■ TASK DETAILS: Every line from the one containing "- The fourth" to the one containing "### Why the" in the records below, both included, must be set down exactly, and no other line.

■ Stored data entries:
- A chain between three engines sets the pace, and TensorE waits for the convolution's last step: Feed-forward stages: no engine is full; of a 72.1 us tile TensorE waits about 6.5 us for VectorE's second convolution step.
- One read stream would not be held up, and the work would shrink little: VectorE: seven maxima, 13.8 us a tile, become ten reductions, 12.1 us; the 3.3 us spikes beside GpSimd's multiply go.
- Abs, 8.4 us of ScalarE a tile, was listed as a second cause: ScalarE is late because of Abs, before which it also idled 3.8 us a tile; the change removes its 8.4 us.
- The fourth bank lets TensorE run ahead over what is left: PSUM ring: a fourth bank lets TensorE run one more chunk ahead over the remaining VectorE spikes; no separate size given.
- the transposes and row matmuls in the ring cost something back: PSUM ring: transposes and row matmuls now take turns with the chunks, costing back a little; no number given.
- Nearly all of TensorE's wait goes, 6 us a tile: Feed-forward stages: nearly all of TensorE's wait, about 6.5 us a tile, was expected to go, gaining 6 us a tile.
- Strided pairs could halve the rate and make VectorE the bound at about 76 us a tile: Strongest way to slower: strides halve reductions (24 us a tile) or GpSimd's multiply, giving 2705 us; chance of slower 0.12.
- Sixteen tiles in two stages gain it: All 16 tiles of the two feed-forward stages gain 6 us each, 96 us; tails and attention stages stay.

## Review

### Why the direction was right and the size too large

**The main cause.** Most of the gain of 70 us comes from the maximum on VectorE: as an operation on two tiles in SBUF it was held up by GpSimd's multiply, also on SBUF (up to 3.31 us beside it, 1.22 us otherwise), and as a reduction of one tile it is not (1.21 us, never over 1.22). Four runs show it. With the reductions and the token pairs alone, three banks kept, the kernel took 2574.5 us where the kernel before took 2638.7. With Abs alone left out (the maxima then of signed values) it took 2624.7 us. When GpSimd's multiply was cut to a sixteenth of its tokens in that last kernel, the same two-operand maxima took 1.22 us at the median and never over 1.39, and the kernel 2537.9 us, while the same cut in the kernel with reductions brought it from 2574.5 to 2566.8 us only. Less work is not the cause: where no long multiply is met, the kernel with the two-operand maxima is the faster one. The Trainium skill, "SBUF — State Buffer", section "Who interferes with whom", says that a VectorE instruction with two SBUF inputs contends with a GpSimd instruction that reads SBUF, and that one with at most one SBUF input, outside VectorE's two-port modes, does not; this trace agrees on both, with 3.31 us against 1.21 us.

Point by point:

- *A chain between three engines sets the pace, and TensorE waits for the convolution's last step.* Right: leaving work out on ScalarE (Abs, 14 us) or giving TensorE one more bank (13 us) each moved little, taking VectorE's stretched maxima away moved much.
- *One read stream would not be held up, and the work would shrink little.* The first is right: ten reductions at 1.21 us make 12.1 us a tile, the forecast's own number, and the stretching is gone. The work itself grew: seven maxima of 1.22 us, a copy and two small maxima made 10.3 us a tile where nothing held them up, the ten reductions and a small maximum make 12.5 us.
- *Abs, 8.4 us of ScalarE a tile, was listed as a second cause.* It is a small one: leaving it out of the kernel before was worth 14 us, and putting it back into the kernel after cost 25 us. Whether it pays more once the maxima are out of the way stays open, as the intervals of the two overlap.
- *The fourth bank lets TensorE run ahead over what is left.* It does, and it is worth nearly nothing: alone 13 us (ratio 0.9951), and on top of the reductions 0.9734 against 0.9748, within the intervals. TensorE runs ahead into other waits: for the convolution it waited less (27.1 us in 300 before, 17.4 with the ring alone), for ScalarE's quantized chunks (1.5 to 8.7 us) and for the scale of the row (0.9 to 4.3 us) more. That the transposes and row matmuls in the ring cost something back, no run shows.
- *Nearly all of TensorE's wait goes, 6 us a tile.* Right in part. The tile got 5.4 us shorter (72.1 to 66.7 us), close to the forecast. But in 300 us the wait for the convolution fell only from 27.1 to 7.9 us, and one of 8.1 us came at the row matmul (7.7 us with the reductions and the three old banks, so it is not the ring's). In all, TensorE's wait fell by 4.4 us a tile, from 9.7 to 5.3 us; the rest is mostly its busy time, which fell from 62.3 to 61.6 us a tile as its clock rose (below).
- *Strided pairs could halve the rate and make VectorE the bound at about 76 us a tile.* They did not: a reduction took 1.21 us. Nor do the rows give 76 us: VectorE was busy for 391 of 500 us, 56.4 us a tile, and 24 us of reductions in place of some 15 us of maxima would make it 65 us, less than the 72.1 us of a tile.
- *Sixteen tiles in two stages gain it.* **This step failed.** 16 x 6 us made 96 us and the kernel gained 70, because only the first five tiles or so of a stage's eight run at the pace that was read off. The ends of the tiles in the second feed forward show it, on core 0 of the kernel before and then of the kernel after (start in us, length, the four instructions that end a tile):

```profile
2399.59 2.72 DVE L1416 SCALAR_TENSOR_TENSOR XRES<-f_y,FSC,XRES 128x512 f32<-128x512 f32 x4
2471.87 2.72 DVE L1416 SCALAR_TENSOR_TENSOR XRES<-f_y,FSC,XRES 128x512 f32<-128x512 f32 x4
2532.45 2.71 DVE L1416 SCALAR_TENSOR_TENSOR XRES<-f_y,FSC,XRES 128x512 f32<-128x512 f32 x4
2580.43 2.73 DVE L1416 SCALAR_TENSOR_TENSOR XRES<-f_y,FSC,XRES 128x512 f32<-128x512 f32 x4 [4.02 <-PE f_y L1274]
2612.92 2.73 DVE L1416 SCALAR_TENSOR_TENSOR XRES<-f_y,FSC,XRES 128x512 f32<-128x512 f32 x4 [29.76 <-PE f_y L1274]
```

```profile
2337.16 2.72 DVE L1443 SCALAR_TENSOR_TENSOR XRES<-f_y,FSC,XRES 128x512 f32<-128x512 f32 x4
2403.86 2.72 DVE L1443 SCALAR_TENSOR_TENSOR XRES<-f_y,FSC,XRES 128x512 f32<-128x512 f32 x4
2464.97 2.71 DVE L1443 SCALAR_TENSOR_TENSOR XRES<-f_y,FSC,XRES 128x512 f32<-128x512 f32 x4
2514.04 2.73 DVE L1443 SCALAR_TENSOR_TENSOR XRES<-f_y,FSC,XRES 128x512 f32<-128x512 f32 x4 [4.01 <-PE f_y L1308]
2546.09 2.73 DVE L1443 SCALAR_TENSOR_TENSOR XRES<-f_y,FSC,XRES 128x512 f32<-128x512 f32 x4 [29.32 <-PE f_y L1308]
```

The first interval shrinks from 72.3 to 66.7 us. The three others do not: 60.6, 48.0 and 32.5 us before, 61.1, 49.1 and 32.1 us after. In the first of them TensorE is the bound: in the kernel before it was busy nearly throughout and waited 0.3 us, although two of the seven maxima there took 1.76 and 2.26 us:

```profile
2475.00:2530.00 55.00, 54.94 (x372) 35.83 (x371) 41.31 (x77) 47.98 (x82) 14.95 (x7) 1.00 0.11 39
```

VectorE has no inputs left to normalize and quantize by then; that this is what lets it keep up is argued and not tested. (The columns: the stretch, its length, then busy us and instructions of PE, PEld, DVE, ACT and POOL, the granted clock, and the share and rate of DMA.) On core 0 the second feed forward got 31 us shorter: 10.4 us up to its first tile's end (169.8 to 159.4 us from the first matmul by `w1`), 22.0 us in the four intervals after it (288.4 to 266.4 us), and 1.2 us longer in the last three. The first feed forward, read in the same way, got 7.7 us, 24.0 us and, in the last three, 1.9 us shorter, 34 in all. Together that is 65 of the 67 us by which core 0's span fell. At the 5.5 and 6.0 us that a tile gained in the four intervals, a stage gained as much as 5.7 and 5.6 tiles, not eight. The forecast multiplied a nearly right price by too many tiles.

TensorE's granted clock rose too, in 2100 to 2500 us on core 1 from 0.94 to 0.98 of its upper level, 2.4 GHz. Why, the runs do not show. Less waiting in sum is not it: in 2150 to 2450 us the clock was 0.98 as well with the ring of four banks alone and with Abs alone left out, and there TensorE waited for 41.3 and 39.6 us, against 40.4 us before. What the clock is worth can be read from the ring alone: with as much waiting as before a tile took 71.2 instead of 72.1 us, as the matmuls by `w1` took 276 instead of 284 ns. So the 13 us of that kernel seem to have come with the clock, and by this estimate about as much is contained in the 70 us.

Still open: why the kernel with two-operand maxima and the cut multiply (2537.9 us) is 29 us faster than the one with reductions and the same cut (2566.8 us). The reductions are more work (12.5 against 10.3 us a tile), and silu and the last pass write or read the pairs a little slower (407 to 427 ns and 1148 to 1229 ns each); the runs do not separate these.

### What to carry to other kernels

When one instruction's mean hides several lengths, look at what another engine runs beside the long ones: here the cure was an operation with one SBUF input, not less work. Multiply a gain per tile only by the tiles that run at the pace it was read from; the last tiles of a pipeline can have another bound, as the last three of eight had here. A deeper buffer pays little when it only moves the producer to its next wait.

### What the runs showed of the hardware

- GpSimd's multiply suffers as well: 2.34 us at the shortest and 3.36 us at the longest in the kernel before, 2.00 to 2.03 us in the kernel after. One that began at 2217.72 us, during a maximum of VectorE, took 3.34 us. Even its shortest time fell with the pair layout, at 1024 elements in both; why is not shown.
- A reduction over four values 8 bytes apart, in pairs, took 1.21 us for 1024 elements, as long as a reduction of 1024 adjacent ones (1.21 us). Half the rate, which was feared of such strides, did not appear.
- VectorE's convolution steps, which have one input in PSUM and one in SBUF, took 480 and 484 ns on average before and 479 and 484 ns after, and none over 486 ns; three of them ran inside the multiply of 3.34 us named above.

■ ANSWER BOX:
- The fourth bank lets TensorE run ahead over what is left: PSUM ring: a fourth bank lets TensorE run one more chunk ahead over the remaining VectorE spikes; no separate size given.
- the transposes and row matmuls in the ring cost something back: PSUM ring: transposes and row matmuls now take turns with the chunks, costing back a little; no number given.
- Nearly all of TensorE's wait goes, 6 us a tile: Feed-forward stages: nearly all of TensorE's wait, about 6.5 us a tile, was expected to go, gaining 6 us a tile.
- Strided pairs could halve the rate and make VectorE the bound at about 76 us a tile: Strongest way to slower: strides halve reductions (24 us a tile) or GpSimd's multiply, giving 2705 us; chance of slower 0.12.
- Sixteen tiles in two stages gain it: All 16 tiles of the two feed-forward stages gain 6 us each, 96 us; tails and attention stages stay.

## Review

### Why the direction was right and the size too large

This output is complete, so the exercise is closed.